Harry clenched his jaw.
"I am well aware, Arden."
Harry wanted to go back home. He suspected Devlin had already awoken and he feared what the boy would read into his absence, but instead he headed upstairs, grabbed his cloak and had a look into Joseph's file to find his home address. Time to tell the wife. He didn't like them hearing the news through the grape vine.
Dubhán had snuck away from Emma with little time to spare. She had roped Alexandra into something called a 'tea party'; Dubhán wasn't aware of all the details, but it sounded much, much more boring than listening to Nott give a lecture. He hid himself in his room, reading.
He had scanned some of the more exciting chapters in all the books last night, but now he cracked the spine on the first year book and actually delved into the words for a deeper understanding.

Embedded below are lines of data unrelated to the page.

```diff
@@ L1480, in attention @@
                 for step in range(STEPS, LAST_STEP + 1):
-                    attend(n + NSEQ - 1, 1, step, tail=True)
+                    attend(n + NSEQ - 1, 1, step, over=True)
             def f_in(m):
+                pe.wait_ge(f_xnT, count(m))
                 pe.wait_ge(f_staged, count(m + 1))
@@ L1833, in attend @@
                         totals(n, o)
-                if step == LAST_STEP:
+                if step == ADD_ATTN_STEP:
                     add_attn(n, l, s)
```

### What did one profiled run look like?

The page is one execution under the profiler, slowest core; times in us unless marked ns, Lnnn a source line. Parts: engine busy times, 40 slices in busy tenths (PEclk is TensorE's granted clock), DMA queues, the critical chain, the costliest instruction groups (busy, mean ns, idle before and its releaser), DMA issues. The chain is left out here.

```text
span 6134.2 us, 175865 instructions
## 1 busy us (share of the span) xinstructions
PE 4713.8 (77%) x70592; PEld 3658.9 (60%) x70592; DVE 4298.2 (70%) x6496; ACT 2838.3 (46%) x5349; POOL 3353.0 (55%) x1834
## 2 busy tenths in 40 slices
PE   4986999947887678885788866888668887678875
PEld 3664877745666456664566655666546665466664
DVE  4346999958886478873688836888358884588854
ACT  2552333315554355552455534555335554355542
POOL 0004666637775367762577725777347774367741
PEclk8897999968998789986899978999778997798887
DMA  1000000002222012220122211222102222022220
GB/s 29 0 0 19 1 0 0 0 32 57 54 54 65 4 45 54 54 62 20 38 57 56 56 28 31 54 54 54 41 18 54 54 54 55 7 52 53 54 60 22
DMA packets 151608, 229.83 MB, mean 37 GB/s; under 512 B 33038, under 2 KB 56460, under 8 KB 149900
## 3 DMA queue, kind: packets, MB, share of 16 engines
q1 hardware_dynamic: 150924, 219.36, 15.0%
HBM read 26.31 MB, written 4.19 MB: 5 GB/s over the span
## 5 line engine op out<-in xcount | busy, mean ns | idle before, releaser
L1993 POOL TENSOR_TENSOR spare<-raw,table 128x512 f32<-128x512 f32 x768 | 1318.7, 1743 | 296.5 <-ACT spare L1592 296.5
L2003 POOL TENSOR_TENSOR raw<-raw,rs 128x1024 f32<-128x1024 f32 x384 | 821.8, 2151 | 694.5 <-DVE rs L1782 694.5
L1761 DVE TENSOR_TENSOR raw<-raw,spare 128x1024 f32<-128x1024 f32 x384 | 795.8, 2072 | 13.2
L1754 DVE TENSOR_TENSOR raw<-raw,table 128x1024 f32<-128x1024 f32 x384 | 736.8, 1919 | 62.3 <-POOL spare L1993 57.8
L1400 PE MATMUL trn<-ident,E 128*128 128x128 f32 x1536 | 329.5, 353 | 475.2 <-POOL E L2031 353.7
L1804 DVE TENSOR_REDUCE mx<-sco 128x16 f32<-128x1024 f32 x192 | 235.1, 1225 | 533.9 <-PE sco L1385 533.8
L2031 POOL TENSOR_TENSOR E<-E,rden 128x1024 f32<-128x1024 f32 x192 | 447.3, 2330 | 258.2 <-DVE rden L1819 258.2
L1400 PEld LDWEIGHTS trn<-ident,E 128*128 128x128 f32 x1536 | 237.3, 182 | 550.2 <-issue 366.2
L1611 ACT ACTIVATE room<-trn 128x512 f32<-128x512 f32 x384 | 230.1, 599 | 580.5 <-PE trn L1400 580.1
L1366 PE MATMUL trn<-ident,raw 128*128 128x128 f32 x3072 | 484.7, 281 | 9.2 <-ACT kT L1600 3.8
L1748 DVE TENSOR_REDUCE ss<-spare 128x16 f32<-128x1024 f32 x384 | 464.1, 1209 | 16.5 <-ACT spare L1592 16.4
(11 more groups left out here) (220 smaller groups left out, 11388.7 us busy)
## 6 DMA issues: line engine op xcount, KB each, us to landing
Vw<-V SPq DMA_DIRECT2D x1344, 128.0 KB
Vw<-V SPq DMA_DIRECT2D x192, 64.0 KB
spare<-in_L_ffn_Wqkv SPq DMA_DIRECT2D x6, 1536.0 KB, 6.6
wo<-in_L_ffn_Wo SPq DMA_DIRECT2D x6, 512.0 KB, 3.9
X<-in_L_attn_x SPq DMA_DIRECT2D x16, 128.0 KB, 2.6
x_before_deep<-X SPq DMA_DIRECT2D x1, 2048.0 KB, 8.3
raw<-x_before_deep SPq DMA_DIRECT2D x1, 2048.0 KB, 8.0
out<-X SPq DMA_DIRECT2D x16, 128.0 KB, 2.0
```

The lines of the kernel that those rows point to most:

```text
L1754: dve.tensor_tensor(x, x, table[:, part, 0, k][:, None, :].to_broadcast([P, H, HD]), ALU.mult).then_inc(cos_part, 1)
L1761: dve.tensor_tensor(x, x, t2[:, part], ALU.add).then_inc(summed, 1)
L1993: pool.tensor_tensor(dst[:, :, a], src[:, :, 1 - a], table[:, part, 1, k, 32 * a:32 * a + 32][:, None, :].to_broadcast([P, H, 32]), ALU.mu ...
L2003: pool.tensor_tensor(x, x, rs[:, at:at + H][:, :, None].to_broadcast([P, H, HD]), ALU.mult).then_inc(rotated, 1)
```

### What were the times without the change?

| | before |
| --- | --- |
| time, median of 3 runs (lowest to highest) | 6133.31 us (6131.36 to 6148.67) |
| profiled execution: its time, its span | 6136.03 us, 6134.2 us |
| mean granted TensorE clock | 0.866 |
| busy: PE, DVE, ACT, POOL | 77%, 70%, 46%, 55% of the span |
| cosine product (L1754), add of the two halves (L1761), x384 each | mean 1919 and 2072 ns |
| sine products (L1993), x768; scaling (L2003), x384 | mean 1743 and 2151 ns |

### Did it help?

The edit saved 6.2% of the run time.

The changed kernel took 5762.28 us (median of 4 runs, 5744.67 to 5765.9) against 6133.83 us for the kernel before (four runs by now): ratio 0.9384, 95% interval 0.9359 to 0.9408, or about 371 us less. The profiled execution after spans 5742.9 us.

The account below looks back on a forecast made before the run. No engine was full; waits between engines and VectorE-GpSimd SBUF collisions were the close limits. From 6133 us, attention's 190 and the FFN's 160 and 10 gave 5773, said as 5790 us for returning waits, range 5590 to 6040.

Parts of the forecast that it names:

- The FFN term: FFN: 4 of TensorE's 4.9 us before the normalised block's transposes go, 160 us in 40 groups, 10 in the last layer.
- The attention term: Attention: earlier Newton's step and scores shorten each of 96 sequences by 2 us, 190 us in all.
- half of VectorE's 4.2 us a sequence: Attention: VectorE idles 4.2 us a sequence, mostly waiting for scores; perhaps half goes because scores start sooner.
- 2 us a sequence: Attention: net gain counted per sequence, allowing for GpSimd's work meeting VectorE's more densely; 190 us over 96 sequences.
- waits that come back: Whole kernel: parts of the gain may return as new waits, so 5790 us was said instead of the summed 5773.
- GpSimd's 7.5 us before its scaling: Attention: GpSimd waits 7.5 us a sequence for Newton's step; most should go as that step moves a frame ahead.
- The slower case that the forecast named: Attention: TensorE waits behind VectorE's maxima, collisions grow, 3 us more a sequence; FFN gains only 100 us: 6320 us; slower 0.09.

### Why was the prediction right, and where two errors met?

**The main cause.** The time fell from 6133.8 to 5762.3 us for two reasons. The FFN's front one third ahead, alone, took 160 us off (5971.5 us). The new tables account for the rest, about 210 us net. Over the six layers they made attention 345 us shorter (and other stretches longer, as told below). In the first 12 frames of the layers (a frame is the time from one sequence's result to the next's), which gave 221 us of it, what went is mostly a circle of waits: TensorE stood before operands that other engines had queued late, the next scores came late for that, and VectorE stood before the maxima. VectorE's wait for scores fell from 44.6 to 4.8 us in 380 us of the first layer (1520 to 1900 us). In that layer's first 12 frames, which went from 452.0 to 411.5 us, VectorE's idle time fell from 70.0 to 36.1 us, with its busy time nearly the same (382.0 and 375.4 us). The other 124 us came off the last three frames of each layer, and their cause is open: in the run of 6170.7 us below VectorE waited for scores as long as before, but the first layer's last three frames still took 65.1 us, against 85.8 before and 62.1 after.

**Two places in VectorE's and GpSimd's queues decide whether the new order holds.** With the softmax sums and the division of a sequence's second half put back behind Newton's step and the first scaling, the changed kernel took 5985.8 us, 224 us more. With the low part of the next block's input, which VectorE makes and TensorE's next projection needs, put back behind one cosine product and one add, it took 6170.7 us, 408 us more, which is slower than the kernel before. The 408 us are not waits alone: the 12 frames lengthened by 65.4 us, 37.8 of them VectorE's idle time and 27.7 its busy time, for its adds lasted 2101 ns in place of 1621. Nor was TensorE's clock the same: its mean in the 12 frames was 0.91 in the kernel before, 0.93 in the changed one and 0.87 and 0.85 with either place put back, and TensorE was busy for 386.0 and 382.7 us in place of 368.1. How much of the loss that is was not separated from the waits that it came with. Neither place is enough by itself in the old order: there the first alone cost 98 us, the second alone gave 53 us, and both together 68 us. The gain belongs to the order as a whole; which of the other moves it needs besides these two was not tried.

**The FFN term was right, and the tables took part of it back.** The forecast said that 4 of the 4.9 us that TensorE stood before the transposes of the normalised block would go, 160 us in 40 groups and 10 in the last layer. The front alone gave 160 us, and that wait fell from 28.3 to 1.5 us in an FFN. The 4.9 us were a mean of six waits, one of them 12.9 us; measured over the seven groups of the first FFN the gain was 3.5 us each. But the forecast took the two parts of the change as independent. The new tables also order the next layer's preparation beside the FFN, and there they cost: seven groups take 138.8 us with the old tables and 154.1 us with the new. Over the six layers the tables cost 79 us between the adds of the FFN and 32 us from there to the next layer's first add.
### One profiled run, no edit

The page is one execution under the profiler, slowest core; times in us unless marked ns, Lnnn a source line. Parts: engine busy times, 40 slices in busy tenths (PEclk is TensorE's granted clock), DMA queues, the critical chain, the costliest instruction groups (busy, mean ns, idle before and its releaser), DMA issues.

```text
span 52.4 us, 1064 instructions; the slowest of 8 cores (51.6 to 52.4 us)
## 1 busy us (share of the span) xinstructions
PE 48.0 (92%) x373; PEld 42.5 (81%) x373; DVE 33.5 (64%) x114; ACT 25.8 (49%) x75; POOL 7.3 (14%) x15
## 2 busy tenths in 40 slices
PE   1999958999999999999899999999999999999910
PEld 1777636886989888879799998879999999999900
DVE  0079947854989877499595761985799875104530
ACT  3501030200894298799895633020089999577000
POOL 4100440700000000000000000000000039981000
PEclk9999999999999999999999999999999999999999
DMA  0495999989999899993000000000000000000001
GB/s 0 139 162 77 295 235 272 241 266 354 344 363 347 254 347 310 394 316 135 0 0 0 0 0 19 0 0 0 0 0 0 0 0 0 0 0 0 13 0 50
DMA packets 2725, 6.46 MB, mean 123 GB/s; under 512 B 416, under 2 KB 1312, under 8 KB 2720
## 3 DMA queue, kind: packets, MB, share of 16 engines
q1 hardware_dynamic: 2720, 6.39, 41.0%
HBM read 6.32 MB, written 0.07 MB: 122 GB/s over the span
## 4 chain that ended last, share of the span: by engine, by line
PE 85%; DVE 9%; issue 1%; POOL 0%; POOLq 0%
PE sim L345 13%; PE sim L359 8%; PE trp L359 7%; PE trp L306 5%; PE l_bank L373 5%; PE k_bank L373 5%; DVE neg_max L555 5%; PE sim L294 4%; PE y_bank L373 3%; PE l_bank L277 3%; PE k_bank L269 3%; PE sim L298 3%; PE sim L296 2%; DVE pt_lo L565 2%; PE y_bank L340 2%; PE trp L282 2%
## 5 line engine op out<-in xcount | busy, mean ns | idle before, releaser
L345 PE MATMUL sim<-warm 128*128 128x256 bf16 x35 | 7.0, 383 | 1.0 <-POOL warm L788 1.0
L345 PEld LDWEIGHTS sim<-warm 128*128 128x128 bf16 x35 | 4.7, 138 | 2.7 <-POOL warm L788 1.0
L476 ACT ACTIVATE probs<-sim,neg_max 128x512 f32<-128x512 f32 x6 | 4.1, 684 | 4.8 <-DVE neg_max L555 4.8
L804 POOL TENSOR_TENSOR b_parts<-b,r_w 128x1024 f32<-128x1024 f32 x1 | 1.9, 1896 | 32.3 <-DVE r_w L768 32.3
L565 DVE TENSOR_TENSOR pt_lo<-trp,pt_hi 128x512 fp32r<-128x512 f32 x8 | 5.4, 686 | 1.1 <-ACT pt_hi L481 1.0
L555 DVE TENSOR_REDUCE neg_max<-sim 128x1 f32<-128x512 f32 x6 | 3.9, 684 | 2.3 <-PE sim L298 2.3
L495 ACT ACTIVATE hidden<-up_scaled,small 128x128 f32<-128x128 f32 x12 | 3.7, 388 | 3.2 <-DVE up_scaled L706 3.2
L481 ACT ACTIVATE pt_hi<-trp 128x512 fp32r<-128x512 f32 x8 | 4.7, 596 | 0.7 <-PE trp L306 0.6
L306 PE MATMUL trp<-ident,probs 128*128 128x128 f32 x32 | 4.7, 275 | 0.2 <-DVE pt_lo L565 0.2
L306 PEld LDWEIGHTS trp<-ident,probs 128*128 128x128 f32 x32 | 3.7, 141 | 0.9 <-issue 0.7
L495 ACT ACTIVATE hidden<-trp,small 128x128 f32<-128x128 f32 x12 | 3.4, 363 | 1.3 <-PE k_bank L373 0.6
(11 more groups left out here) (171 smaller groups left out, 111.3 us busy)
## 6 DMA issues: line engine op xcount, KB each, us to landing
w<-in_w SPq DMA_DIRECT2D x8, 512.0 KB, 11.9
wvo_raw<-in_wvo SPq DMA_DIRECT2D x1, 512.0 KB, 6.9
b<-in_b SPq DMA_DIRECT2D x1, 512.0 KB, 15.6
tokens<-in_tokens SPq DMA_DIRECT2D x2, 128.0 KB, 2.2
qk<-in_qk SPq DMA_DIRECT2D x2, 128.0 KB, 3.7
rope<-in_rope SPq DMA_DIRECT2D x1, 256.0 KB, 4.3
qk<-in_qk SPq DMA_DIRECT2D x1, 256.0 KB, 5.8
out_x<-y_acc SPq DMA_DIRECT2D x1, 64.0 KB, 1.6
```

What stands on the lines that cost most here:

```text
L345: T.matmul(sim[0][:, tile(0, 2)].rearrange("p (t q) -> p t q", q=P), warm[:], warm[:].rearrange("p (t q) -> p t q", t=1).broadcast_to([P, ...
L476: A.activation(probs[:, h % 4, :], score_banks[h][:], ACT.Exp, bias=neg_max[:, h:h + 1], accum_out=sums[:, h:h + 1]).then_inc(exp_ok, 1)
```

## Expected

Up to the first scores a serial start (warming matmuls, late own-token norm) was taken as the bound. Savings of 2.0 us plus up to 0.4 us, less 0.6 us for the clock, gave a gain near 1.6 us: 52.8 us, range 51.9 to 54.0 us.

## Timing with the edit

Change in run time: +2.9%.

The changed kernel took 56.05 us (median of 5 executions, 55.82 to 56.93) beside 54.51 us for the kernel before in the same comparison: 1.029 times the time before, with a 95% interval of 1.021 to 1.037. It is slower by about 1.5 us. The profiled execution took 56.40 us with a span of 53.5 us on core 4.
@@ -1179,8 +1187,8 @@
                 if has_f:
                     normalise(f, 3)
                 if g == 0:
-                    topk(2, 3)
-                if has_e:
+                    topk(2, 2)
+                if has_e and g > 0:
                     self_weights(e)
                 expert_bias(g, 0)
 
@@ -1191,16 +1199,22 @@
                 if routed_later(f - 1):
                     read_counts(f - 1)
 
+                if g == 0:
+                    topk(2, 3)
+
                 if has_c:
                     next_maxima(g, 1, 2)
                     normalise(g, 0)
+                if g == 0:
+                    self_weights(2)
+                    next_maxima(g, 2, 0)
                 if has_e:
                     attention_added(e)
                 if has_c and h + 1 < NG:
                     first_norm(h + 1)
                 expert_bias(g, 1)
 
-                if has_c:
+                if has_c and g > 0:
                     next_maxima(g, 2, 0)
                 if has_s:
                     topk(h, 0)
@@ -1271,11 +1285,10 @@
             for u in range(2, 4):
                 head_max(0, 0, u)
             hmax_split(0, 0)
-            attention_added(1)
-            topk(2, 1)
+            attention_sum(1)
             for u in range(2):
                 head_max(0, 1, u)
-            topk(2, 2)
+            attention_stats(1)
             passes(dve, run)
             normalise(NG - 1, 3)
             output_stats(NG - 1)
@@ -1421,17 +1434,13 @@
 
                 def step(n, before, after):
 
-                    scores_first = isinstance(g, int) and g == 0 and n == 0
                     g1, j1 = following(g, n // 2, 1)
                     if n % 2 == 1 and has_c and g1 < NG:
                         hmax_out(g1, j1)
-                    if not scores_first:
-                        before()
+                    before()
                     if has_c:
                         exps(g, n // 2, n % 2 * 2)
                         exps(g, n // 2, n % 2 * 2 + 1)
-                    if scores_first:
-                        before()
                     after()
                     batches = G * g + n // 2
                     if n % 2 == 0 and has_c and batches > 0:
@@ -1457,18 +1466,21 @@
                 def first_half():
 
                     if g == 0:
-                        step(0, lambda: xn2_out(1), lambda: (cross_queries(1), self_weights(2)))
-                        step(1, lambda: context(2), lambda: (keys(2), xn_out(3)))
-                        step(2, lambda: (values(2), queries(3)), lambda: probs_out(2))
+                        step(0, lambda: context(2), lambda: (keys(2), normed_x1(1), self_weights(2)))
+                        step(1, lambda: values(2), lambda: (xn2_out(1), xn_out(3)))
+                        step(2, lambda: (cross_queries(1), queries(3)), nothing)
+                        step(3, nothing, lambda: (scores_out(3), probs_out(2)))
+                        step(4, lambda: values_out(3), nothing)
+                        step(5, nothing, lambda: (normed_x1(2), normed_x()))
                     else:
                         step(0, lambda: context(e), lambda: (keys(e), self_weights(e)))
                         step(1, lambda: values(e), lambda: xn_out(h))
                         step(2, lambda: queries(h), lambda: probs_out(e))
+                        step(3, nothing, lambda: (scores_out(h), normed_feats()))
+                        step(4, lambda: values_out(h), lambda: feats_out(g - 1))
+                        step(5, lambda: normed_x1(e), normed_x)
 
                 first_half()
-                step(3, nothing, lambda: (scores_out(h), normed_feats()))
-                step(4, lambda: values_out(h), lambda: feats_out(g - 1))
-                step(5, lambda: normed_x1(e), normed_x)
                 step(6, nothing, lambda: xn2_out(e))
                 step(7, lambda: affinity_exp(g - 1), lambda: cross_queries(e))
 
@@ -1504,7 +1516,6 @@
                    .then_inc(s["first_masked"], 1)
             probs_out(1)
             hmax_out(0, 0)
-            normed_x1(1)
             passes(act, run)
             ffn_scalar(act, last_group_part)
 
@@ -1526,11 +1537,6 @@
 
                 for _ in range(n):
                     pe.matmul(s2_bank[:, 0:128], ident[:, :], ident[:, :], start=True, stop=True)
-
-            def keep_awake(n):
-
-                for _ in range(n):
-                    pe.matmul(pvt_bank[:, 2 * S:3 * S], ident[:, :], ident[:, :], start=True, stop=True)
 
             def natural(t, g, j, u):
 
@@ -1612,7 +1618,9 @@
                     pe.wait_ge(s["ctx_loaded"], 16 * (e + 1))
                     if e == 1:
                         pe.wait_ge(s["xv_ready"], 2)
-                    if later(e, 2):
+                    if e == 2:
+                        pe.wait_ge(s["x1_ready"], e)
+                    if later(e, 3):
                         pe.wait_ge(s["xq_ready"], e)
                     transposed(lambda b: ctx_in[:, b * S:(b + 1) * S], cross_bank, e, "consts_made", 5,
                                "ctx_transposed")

Halfway through the matchstick to needle chapter he heard the front door downstairs open. A moment later he could hear Emma's voice shouting 'Daddy'. He stayed very still. Harry was back.
It took less time for Potter to come knocking at his door than it took Dubhán to convince Emma he wouldn't make pretend her dolls were talking.
He hid the books under his bed.
"Yes," he said, reaching his own hand out and opening the door.
Harry had hung his white robe up, but he was dressed very differently than he did around the house - slacks and a button up shirt. Somehow he looked less dashing and more weary, dressed this way. It didn't fit him. Didn't make him look more powerful. To Dubhán, Harry Potter's power would always be most visible in his killing curse eyes.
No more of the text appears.